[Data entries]
────────────────
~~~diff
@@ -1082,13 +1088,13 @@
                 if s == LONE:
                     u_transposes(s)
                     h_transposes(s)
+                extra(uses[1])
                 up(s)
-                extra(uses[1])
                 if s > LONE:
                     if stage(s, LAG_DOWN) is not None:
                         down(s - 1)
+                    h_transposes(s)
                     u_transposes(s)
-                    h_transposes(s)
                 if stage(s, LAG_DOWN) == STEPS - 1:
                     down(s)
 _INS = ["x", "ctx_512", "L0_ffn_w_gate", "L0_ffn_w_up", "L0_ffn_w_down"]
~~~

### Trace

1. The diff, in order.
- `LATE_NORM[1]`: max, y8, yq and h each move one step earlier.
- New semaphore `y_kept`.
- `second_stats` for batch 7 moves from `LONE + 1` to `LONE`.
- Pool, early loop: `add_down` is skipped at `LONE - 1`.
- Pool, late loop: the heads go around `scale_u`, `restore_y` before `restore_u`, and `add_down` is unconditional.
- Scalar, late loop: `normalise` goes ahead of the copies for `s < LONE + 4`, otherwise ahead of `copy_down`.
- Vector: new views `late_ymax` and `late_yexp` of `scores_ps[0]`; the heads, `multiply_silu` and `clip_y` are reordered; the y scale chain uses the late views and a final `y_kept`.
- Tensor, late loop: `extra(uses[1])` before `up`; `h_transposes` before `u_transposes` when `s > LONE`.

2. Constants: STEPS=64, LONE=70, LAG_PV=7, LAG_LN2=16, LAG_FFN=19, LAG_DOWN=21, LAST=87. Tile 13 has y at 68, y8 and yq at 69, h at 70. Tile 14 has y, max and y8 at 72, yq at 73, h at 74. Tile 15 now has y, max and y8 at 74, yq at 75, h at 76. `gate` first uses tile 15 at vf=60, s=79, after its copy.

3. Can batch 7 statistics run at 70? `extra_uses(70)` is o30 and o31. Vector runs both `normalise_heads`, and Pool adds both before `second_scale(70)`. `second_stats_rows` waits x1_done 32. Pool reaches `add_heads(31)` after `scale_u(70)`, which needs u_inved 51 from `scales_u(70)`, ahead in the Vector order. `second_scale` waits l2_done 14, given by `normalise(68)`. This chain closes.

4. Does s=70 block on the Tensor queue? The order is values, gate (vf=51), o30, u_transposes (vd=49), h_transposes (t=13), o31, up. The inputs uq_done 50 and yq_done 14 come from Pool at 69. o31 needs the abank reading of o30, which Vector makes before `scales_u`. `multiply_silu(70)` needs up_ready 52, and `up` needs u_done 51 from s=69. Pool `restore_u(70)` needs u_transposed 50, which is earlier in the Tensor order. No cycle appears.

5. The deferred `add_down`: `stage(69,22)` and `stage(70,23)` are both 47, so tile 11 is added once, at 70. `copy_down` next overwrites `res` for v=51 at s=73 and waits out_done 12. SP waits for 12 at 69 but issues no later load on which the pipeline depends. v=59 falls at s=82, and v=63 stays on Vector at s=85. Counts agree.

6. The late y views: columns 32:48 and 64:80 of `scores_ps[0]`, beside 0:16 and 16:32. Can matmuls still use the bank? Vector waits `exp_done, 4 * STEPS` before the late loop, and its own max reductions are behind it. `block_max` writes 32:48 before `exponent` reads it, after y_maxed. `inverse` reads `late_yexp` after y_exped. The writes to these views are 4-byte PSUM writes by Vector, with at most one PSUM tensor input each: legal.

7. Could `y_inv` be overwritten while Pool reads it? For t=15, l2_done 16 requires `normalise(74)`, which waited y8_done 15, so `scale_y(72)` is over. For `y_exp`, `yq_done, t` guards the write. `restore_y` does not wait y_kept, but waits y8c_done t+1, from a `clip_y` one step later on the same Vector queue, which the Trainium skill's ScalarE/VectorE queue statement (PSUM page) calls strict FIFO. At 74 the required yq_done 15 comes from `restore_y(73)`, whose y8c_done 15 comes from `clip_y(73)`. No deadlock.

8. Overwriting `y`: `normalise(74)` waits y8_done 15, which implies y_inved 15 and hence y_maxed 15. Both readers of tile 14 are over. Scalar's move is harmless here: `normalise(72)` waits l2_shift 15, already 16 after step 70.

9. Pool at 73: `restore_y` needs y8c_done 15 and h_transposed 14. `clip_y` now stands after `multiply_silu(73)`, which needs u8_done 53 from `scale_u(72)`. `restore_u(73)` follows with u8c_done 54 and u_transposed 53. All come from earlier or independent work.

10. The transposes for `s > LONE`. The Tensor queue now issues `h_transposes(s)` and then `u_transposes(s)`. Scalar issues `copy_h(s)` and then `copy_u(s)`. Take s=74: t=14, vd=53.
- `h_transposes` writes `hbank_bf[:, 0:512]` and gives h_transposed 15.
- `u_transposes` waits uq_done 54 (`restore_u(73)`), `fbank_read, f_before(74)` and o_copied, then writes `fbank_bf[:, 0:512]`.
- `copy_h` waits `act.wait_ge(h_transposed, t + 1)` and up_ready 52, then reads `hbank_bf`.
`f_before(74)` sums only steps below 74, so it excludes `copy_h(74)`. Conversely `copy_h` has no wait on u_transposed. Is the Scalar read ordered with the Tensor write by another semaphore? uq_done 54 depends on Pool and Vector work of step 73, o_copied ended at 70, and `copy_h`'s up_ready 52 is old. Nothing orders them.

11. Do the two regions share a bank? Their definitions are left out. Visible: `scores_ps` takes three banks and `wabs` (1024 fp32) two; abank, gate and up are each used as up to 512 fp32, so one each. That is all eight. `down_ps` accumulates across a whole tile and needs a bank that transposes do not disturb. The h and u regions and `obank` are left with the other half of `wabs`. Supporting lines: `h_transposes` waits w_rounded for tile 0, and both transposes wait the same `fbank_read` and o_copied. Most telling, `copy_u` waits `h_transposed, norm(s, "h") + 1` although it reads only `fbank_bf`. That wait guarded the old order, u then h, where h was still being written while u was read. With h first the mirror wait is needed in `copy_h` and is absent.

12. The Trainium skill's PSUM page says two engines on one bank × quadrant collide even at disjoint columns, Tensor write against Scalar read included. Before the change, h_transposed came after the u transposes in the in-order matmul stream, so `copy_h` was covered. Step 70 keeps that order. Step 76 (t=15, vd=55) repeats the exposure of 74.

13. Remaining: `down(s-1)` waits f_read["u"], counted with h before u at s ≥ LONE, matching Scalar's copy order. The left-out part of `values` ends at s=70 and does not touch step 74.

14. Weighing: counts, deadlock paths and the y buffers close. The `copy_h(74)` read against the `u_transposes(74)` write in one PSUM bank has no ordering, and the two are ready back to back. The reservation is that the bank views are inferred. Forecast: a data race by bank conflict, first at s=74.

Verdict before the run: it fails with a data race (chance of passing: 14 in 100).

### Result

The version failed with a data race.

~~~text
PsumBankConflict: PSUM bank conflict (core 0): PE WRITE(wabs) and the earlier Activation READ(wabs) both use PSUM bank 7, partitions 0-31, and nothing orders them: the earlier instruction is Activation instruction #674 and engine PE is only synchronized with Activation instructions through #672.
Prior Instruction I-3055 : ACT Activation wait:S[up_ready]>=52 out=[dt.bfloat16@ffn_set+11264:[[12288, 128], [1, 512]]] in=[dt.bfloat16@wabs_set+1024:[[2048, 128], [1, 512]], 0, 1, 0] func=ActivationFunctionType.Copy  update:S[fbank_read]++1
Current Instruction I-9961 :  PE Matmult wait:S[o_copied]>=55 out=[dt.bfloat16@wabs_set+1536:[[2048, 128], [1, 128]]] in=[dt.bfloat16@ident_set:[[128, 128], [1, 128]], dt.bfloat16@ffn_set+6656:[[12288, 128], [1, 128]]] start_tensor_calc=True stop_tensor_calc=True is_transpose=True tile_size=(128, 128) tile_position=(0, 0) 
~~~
────────────────
▸ Your instructions
Would you set down all of the entries again, word for word?

▸ Result
~~~diff
@@ -1082,13 +1088,13 @@
                 if s == LONE:
                     u_transposes(s)
                     h_transposes(s)
+                extra(uses[1])
                 up(s)
-                extra(uses[1])
                 if s > LONE:
                     if stage(s, LAG_DOWN) is not None:
                         down(s - 1)
+                    h_transposes(s)
                     u_transposes(s)
-                    h_transposes(s)
                 if stage(s, LAG_DOWN) == STEPS - 1:
                     down(s)
 _INS = ["x", "ctx_512", "L0_ffn_w_gate", "L0_ffn_w_up", "L0_ffn_w_down"]
~~~

### Trace

1. The diff, in order.
- `LATE_NORM[1]`: max, y8, yq and h each move one step earlier.
- New semaphore `y_kept`.
- `second_stats` for batch 7 moves from `LONE + 1` to `LONE`.
- Pool, early loop: `add_down` is skipped at `LONE - 1`.
- Pool, late loop: the heads go around `scale_u`, `restore_y` before `restore_u`, and `add_down` is unconditional.
- Scalar, late loop: `normalise` goes ahead of the copies for `s < LONE + 4`, otherwise ahead of `copy_down`.
- Vector: new views `late_ymax` and `late_yexp` of `scores_ps[0]`; the heads, `multiply_silu` and `clip_y` are reordered; the y scale chain uses the late views and a final `y_kept`.
- Tensor, late loop: `extra(uses[1])` before `up`; `h_transposes` before `u_transposes` when `s > LONE`.

2. Constants: STEPS=64, LONE=70, LAG_PV=7, LAG_LN2=16, LAG_FFN=19, LAG_DOWN=21, LAST=87. Tile 13 has y at 68, y8 and yq at 69, h at 70. Tile 14 has y, max and y8 at 72, yq at 73, h at 74. Tile 15 now has y, max and y8 at 74, yq at 75, h at 76. `gate` first uses tile 15 at vf=60, s=79, after its copy.

3. Can batch 7 statistics run at 70? `extra_uses(70)` is o30 and o31. Vector runs both `normalise_heads`, and Pool adds both before `second_scale(70)`. `second_stats_rows` waits x1_done 32. Pool reaches `add_heads(31)` after `scale_u(70)`, which needs u_inved 51 from `scales_u(70)`, ahead in the Vector order. `second_scale` waits l2_done 14, given by `normalise(68)`. This chain closes.

4. Does s=70 block on the Tensor queue? The order is values, gate (vf=51), o30, u_transposes (vd=49), h_transposes (t=13), o31, up. The inputs uq_done 50 and yq_done 14 come from Pool at 69. o31 needs the abank reading of o30, which Vector makes before `scales_u`. `multiply_silu(70)` needs up_ready 52, and `up` needs u_done 51 from s=69. Pool `restore_u(70)` needs u_transposed 50, which is earlier in the Tensor order. No cycle appears.

5. The deferred `add_down`: `stage(69,22)` and `stage(70,23)` are both 47, so tile 11 is added once, at 70. `copy_down` next overwrites `res` for v=51 at s=73 and waits out_done 12. SP waits for 12 at 69 but issues no later load on which the pipeline depends. v=59 falls at s=82, and v=63 stays on Vector at s=85. Counts agree.

6. The late y views: columns 32:48 and 64:80 of `scores_ps[0]`, beside 0:16 and 16:32. Can matmuls still use the bank? Vector waits `exp_done, 4 * STEPS` before the late loop, and its own max reductions are behind it. `block_max` writes 32:48 before `exponent` reads it, after y_maxed. `inverse` reads `late_yexp` after y_exped. The writes to these views are 4-byte PSUM writes by Vector, with at most one PSUM tensor input each: legal.

7. Could `y_inv` be overwritten while Pool reads it? For t=15, l2_done 16 requires `normalise(74)`, which waited y8_done 15, so `scale_y(72)` is over. For `y_exp`, `yq_done, t` guards the write. `restore_y` does not wait y_kept, but waits y8c_done t+1, from a `clip_y` one step later on the same Vector queue, which the Trainium skill's ScalarE/VectorE queue statement (PSUM page) calls strict FIFO. At 74 the required yq_done 15 comes from `restore_y(73)`, whose y8c_done 15 comes from `clip_y(73)`. No deadlock.

8. Overwriting `y`: `normalise(74)` waits y8_done 15, which implies y_inved 15 and hence y_maxed 15. Both readers of tile 14 are over. Scalar's move is harmless here: `normalise(72)` waits l2_shift 15, already 16 after step 70.

9. Pool at 73: `restore_y` needs y8c_done 15 and h_transposed 14. `clip_y` now stands after `multiply_silu(73)`, which needs u8_done 53 from `scale_u(72)`. `restore_u(73)` follows with u8c_done 54 and u_transposed 53. All come from earlier or independent work.

10. The transposes for `s > LONE`. The Tensor queue now issues `h_transposes(s)` and then `u_transposes(s)`. Scalar issues `copy_h(s)` and then `copy_u(s)`. Take s=74: t=14, vd=53.
- `h_transposes` writes `hbank_bf[:, 0:512]` and gives h_transposed 15.
- `u_transposes` waits uq_done 54 (`restore_u(73)`), `fbank_read, f_before(74)` and o_copied, then writes `fbank_bf[:, 0:512]`.
- `copy_h` waits `act.wait_ge(h_transposed, t + 1)` and up_ready 52, then reads `hbank_bf`.
`f_before(74)` sums only steps below 74, so it excludes `copy_h(74)`. Conversely `copy_h` has no wait on u_transposed. Is the Scalar read ordered with the Tensor write by another semaphore? uq_done 54 depends on Pool and Vector work of step 73, o_copied ended at 70, and `copy_h`'s up_ready 52 is old. Nothing orders them.

11. Do the two regions share a bank? Their definitions are left out. Visible: `scores_ps` takes three banks and `wabs` (1024 fp32) two; abank, gate and up are each used as up to 512 fp32, so one each. That is all eight. `down_ps` accumulates across a whole tile and needs a bank that transposes do not disturb. The h and u regions and `obank` are left with the other half of `wabs`. Supporting lines: `h_transposes` waits w_rounded for tile 0, and both transposes wait the same `fbank_read` and o_copied. Most telling, `copy_u` waits `h_transposed, norm(s, "h") + 1` although it reads only `fbank_bf`. That wait guarded the old order, u then h, where h was still being written while u was read. With h first the mirror wait is needed in `copy_h` and is absent.

12. The Trainium skill's PSUM page says two engines on one bank × quadrant collide even at disjoint columns, Tensor write against Scalar read included. Before the change, h_transposed came after the u transposes in the in-order matmul stream, so `copy_h` was covered. Step 70 keeps that order. Step 76 (t=15, vd=55) repeats the exposure of 74.

13. Remaining: `down(s-1)` waits f_read["u"], counted with h before u at s ≥ LONE, matching Scalar's copy order. The left-out part of `values` ends at s=70 and does not touch step 74.

14. Weighing: counts, deadlock paths and the y buffers close. The `copy_h(74)` read against the `u_transposes(74)` write in one PSUM bank has no ordering, and the two are ready back to back. The reservation is that the bank views are inferred. Forecast: a data race by bank conflict, first at s=74.

Verdict before the run: it fails with a data race (chance of passing: 14 in 100).

### Result

The version failed with a data race.

~~~text
PsumBankConflict: PSUM bank conflict (core 0): PE WRITE(wabs) and the earlier Activation READ(wabs) both use PSUM bank 7, partitions 0-31, and nothing orders them: the earlier instruction is Activation instruction #674 and engine PE is only synchronized with Activation instructions through #672.
Prior Instruction I-3055 : ACT Activation wait:S[up_ready]>=52 out=[dt.bfloat16@ffn_set+11264:[[12288, 128], [1, 512]]] in=[dt.bfloat16@wabs_set+1024:[[2048, 128], [1, 512]], 0, 1, 0] func=ActivationFunctionType.Copy  update:S[fbank_read]++1
Current Instruction I-9961 :  PE Matmult wait:S[o_copied]>=55 out=[dt.bfloat16@wabs_set+1536:[[2048, 128], [1, 128]]] in=[dt.bfloat16@ident_set:[[128, 128], [1, 128]], dt.bfloat16@ffn_set+6656:[[12288, 128], [1, 128]]] start_tensor_calc=True stop_tensor_calc=True is_transpose=True tile_size=(128, 128) tile_position=(0, 0) 
~~~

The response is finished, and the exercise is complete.